During my senior year in high school, I was fairly concerned about getting into college as well as which college I would attend. For many, final application deadlines to college will arrive soon.
There is one important discussion that I will suggest needs to take place regarding college: what you expect to pay and what, besides a slip of paper, do you expect to get in return for your hard-earned dollars. As some of the protestors of Occupy Wall Street will tell, just getting a degree does not entitle you to a good-paying job. It may increase your chances of qualifying for certain positions.
In this environment, it makes sense to shop smart when it comes to higher education. This could mean looking at in-state public schools or schools that will grant an in-state rate if you live in a closely neighboring state rather than some of the pricier private higher education options. The lower cost schools could provide a potential for receiving a larger return on your educational dollar spent.
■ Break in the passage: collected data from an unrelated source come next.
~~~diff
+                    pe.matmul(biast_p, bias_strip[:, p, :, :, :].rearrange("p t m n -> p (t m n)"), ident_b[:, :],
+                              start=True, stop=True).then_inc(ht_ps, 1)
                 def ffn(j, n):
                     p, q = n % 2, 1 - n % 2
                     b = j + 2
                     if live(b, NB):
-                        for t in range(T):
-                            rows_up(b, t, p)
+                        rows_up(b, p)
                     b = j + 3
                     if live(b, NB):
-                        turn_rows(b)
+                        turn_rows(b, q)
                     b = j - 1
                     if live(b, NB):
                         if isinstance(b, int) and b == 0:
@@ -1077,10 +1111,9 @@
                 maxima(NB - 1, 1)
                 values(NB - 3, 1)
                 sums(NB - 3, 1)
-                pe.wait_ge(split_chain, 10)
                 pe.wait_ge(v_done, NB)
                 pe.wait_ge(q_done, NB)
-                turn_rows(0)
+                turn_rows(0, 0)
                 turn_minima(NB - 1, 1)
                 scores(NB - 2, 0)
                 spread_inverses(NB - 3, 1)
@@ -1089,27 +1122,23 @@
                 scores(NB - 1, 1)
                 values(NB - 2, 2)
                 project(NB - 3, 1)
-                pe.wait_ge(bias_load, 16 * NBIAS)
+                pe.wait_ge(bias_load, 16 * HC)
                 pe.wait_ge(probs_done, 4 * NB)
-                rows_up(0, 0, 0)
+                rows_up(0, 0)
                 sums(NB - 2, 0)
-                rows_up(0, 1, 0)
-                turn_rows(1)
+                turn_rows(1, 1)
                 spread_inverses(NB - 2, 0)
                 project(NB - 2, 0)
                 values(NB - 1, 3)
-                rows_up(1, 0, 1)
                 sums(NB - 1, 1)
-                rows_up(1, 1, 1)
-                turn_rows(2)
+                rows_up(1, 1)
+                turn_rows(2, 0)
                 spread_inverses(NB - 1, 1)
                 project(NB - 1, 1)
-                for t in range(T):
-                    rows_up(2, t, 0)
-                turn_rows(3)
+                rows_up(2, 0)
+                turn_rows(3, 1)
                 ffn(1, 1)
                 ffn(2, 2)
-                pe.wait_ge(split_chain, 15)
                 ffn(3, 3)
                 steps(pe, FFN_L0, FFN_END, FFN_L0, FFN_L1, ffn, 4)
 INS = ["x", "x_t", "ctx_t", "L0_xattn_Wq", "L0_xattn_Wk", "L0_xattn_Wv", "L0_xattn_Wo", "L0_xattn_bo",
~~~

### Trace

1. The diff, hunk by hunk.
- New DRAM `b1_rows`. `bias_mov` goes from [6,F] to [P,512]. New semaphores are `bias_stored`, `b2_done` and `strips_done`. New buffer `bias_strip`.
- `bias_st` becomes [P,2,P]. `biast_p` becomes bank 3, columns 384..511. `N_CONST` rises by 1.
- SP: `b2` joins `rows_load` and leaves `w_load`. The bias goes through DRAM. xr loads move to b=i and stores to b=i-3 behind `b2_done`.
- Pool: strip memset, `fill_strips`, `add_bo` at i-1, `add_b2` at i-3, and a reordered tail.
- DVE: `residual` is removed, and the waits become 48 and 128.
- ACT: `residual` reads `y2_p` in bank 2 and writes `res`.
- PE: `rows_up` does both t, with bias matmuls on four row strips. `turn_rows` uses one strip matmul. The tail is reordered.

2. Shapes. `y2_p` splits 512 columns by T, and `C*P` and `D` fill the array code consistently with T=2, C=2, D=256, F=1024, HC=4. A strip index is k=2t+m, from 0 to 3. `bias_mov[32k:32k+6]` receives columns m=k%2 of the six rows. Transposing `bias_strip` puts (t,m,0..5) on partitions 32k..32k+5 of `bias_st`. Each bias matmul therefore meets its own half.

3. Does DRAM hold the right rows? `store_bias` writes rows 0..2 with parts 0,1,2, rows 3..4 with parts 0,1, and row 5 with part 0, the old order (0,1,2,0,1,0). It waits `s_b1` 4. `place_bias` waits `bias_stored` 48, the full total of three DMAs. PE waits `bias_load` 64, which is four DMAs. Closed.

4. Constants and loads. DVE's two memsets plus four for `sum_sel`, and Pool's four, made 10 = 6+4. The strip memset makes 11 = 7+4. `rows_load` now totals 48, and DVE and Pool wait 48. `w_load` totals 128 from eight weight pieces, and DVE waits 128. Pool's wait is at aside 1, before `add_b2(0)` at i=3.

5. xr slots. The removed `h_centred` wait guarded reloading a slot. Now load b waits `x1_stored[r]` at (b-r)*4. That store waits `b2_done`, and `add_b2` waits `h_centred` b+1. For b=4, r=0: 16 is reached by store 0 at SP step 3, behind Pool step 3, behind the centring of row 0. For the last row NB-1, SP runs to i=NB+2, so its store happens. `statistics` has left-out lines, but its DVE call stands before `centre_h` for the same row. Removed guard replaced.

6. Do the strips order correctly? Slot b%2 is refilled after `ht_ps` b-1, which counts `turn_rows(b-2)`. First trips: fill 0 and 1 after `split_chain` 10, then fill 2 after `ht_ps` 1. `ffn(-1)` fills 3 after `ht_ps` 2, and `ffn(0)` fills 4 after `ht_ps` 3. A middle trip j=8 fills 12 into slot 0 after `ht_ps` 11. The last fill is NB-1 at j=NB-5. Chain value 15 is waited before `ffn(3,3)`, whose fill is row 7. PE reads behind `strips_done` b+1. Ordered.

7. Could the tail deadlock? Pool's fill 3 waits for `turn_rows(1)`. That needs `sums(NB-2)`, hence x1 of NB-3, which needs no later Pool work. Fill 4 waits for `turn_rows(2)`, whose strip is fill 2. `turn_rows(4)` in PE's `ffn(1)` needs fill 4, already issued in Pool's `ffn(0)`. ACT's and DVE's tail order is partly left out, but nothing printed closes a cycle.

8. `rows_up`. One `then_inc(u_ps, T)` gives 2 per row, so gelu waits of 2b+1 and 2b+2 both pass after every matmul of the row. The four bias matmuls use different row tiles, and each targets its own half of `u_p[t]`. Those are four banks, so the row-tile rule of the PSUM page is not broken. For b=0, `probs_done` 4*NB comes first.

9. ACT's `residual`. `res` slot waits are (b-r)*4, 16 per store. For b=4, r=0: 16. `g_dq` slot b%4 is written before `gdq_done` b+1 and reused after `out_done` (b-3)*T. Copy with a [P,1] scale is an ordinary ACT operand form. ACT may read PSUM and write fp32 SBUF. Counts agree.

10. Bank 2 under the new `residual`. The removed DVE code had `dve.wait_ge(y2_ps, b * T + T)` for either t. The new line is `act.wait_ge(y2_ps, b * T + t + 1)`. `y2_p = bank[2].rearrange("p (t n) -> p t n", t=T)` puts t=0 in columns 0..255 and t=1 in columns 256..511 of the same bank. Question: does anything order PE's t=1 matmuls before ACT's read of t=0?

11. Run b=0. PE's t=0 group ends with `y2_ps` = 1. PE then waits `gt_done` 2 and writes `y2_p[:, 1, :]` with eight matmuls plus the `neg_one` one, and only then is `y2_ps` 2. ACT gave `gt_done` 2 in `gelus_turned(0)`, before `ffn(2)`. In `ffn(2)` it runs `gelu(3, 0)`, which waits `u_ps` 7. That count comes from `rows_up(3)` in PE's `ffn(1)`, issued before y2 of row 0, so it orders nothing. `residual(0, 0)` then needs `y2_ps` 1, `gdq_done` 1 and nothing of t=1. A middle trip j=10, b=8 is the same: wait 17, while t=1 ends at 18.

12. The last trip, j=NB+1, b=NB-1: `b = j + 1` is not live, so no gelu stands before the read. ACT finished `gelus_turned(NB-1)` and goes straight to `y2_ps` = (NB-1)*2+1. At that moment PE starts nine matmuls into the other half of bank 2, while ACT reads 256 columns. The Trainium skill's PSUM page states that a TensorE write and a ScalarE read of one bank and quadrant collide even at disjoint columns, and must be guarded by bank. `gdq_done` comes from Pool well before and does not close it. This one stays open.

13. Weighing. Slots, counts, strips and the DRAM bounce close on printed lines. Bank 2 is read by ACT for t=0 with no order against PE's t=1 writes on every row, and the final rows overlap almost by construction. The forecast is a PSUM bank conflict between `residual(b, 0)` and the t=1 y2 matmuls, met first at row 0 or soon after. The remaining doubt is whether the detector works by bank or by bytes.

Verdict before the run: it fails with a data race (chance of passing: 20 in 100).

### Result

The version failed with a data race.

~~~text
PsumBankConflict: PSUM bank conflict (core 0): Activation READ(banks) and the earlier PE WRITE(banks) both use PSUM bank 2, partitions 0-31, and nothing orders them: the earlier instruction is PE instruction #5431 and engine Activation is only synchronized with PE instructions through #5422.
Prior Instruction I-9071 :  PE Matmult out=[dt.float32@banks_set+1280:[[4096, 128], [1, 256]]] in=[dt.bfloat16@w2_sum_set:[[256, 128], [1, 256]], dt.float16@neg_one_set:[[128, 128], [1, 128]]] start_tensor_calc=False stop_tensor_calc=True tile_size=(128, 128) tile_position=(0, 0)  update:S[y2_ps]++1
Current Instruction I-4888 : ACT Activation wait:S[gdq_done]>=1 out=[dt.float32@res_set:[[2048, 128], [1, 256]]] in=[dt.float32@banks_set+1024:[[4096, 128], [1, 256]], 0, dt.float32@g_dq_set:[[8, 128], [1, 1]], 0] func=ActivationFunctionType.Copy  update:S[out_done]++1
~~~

Another thing to consider is the major. Chances are that the average engineer will make more than the average artist. One has to question the financial wisdom of spending significant amounts of money in hopes of a career that will lead to a lower than average income. If you earn significantly more than the average person, chances are that you will consider your college education dollars well spent.
This is not to say that money is the only factor when it comes to education, but given the skyrocketing costs of higher education, it is a significant one for many. My suggestion is that you have a family discussion regarding the costs and probable outcomes regarding the decisions you make before falling in love with any particular college. The “dividends” resulting from the discussion(s) could be quite substantial and chances are that your child will thank you later on in life for having them.